A. Subordination of Lease. The Trust Deed and any and all extensions, renewals, modifications or replacements thereof shall be and at all times remain a lien or charge on the Premises prior to and superior to the Lease or any other leasehold interests of the Tenant. Tenant unconditionally waives, relinquishes and subordinates any priority of the Lease and Tenants right and interest to the Premises thereunder to the lien or charge of the Trust Deed, and any and all extensions, renewals, modifications or replacements thereof.
The Lease, all renewals, modifications, consolidations, replacements and extensions of the Lease and all estates, options, liens and charges therein contained or created thereunder are and shall be subject and subordinate to the Loan in favor of Lender, to be secured by the Trust Deed in favor of the Lender, with the same force and effect as if the Trust Deed in favor of the Lender had been executed, delivered, and duly recorded with the Salt Lake County Recorder, prior to Tenant taking possession of the Premises and prior to the execution and delivery of the Lease by Tenant and the Landlord. The recording information of the Trust Deed to which the Lease is being subordinated is Entry Number 12652771, recorded November 6, 2017 with the Salt Lake County Recorder.
B. Reliance. Tenant acknowledges that Lender, in extending or continuing to extend credit to Landlord, including the Loan secured by the Premises pursuant to the Trust Deed, is doing so in reliance on this Agreement.
2. NO LIABILITY OF LENDER. Lender shall not be liable to Tenant for any act or omission of any person or entity as a lessor under the Lease, nor for the return of any sums which Tenant may have paid to any other person or entity as a lessor under the Lease as security deposits, advances or otherwise.
3. RENTAL PAYMENTS UPON DEFAULT. Tenant Agrees and the Landlord directs that in the event of a default by Landlord in its loan obligation to Lender, upon written notice to the Tenant and Landlord by Express Courier at the addresses set forth above, Tenant shall, from and after one (1) day following the date the notice is sent by express courier to Landlord and Tenant, pay any and all rents required to be paid pursuant to the Lease directly to Lender at the address contained in the notice.
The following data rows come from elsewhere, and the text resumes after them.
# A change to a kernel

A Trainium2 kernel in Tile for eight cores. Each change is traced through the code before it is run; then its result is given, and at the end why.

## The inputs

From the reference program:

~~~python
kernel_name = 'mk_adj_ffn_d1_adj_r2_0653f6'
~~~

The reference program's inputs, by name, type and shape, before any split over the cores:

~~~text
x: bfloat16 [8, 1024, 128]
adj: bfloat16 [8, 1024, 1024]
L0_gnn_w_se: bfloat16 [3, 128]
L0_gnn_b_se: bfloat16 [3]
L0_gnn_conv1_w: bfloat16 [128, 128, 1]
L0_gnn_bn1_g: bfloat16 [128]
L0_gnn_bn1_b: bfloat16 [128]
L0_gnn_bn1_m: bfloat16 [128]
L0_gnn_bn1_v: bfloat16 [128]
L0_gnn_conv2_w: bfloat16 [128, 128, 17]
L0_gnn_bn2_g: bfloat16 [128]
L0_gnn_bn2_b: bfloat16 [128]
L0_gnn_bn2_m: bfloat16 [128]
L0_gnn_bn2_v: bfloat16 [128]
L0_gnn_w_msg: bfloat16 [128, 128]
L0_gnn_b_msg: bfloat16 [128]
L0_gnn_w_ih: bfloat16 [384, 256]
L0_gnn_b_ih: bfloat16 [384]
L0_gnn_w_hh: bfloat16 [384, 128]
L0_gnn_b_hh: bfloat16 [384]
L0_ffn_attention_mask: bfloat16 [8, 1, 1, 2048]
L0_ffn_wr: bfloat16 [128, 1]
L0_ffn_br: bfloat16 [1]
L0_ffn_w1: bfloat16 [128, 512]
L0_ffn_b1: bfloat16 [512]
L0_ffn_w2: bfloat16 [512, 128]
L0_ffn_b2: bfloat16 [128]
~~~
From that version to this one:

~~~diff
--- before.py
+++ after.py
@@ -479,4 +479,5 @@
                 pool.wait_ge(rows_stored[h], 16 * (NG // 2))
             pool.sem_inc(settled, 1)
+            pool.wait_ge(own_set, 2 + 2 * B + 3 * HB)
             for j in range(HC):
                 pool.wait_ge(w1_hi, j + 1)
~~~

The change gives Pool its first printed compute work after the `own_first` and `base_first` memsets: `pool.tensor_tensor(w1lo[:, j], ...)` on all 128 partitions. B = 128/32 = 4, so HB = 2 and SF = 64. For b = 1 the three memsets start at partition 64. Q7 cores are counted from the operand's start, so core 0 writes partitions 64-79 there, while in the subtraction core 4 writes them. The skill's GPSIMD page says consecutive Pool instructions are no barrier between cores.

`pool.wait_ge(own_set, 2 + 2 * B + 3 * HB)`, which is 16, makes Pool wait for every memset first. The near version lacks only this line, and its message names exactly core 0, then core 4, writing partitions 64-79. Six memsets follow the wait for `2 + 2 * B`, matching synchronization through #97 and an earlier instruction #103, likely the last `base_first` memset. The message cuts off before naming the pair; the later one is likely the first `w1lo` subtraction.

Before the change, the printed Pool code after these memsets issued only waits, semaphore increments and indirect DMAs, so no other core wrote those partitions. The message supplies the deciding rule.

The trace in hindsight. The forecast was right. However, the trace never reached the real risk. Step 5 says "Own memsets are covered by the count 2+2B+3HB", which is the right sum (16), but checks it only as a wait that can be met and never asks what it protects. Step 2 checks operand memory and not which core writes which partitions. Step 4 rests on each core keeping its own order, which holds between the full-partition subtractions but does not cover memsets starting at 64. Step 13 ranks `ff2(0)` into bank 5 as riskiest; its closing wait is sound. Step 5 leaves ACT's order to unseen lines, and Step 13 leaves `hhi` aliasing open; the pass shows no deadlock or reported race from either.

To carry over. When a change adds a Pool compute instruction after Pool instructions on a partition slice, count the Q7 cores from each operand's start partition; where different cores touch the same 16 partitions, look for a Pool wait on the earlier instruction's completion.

Tenant shall continue to make all rental payments to the Lender unless and until the Lender directs Tenant to resume making the rental payments due under the Lease to the Tenant.
4. NO ADVANCE RENTAL PAYMENTS. Tenant and Landlord agree that the Tenant shall not make any payment of rent to the Landlord in advance and that rental shall be paid to Landlord in the amount due each month on, or within five (5) days, of the due date of such rental payment.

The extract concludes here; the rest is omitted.